Like much of the gold space, the TSXV-listed Canadian silver juniors (Figure 10) have had a weak 2021 so far, especially given the ramp up in share prices on the strange case of alleged speculation in the silver market in late January and early February 2021 (see our February 2, 2021 report, Silver Suppression?!). Only Discovery Metals is just eking out a gain for the year, up 3.1%. Interestingly, although silver has very wide industrial uses compared to gold, which has its value really mainly driven by monetary factors, it has not seen the type of surge that the industrial base metals have this year. The market is still expecting good things for most of these companies, however, with target prices for Kootenay, GR Silver and Bear Creek all above 100% with moderate downside only for New Pacific. We note that there are no consensus target estimates for Discovery, Aurcana, Silver One, or Dolly Varden.
The TSXV-listed Canadian junior base metals stocks (Figure 13) have been quite strong YTD overall compared to the gold or silver companies. The standouts are the copper junior Filo, surging 362% and the zinc junior Foran, spiking 220% (Figure 14). Canada Nickel has also had a strong year, up 76%, and copper company Sandfire Resources is up 34%. The strong performance of Foran has brought it above its share price target, with -20% downside currently, while Canada Nickel has 36% upside, Filo, 23%, and Sandfire just 7% upside, to their consensus targets (Figure 15).
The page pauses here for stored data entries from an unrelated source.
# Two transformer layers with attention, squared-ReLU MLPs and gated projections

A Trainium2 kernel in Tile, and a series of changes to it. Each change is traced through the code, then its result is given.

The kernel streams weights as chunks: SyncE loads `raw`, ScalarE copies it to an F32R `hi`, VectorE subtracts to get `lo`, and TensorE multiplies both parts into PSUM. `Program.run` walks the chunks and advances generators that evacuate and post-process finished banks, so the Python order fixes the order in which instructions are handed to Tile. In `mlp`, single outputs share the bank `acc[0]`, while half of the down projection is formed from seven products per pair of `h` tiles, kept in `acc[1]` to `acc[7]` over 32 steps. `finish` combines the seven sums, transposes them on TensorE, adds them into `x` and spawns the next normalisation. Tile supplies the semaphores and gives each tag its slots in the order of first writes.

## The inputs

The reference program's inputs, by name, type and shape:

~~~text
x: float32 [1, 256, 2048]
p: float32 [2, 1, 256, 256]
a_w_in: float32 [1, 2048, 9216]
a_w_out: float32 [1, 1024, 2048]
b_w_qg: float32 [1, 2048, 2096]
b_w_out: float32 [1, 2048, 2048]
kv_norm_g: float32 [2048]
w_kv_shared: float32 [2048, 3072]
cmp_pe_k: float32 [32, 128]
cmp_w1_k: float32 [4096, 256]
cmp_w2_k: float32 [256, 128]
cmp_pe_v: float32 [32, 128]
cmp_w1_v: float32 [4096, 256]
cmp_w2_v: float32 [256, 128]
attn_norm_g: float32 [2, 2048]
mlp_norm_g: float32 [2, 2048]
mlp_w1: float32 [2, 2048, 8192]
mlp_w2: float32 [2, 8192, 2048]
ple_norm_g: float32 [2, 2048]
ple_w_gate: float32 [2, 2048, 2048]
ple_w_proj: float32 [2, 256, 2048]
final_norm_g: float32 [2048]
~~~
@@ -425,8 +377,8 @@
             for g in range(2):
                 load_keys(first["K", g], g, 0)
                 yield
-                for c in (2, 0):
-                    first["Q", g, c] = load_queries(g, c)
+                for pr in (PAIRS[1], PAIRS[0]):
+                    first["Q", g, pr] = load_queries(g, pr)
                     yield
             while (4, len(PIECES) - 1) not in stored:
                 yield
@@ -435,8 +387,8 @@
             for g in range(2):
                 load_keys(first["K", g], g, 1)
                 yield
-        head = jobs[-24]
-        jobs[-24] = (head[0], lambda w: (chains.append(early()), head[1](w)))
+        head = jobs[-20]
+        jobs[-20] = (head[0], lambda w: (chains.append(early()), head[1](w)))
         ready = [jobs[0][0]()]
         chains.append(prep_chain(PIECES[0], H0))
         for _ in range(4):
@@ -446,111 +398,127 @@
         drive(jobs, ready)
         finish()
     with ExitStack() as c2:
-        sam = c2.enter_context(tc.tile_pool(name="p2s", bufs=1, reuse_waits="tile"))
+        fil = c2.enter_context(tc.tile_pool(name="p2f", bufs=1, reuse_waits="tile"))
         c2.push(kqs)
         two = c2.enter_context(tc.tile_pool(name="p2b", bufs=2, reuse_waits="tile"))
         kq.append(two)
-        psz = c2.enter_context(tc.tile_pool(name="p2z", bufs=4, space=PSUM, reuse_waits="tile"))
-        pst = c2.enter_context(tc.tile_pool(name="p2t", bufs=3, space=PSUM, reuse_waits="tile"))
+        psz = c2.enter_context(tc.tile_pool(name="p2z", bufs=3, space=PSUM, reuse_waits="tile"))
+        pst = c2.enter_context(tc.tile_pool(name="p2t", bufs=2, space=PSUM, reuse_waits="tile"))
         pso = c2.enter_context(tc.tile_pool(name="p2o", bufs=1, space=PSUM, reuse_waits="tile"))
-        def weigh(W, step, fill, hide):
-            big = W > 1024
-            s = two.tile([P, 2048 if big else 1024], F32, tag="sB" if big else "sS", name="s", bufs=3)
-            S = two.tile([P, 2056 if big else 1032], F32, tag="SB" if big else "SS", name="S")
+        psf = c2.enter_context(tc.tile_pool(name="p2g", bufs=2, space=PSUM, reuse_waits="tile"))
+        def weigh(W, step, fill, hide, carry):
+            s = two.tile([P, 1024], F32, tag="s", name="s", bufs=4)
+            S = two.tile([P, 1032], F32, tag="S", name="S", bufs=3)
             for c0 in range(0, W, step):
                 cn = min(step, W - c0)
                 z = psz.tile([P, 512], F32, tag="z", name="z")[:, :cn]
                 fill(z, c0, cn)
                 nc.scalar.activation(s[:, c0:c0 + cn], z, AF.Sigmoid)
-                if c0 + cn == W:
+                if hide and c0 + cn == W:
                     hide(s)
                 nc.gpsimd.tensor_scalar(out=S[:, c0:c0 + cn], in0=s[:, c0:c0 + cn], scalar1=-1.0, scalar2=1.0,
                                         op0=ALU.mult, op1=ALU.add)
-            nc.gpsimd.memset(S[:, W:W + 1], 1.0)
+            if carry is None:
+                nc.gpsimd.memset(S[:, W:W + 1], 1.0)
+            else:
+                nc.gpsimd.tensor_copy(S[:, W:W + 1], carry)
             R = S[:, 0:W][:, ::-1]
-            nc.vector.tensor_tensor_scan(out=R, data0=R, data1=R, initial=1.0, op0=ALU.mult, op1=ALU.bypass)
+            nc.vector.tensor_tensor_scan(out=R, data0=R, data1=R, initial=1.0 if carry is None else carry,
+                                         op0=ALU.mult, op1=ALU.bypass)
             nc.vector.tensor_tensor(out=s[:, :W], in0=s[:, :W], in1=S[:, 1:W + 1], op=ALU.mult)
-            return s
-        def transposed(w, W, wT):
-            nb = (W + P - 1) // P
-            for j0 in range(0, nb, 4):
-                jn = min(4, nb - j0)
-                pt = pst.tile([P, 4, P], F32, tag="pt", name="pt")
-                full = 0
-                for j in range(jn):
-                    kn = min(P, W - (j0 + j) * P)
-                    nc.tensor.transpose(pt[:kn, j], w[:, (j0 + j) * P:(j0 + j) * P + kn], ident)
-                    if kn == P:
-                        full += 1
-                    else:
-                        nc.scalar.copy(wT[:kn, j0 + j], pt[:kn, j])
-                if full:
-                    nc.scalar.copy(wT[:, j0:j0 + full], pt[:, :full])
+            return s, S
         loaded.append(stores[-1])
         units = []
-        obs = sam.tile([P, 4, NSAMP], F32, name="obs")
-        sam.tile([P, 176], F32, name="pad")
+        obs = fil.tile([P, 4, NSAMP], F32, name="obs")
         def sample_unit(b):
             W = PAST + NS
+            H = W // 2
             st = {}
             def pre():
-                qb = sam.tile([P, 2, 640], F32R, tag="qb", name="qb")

The rest of the group still have substantial upside to their targets given their relatively underperformance this year. MacArthur Minerals has the largest upside, as it continues to advance a major iron-ore project towards development (see our April 16, 2021 Weekly for more on MacArthur Minerals).
All of the gold producers were up this week as the market seems to be starting to price in substantial upside for the gold price for possibly the first time so far in 2021 (Figure 16). News flows included Centerra entering arbitration against the Kyrgyz Republic and Iamgold providing an operational update. (Figure 18). The Canadian juniors also mainly rose (Figure 17). For the Canadian juniors operating mainly domestically, Victoria reported Q1/21 results, Pure Gold provided an operational update, New Found Gold reported stock option grants and GT Gold's acquisition by Newmont was completed (Figure 19). For the Canadian juniors operating mainly internationally, K92 reported Q1/21 results, Rupert Resources announced a bought deal private placement and Novo completed the exercise of its option to earn a 50% interest in the Malmsbury project (Figure 20)
Disclaimer: This report is for informational use only and should not be used an alternative to the financial and legal advice of a qualified professional in business planning and investment. We do not represent that forecasts in this report will lead to a specific outcome or result, and are not liable in the event of any business action taken in whole or in part as a result of the contents of this report.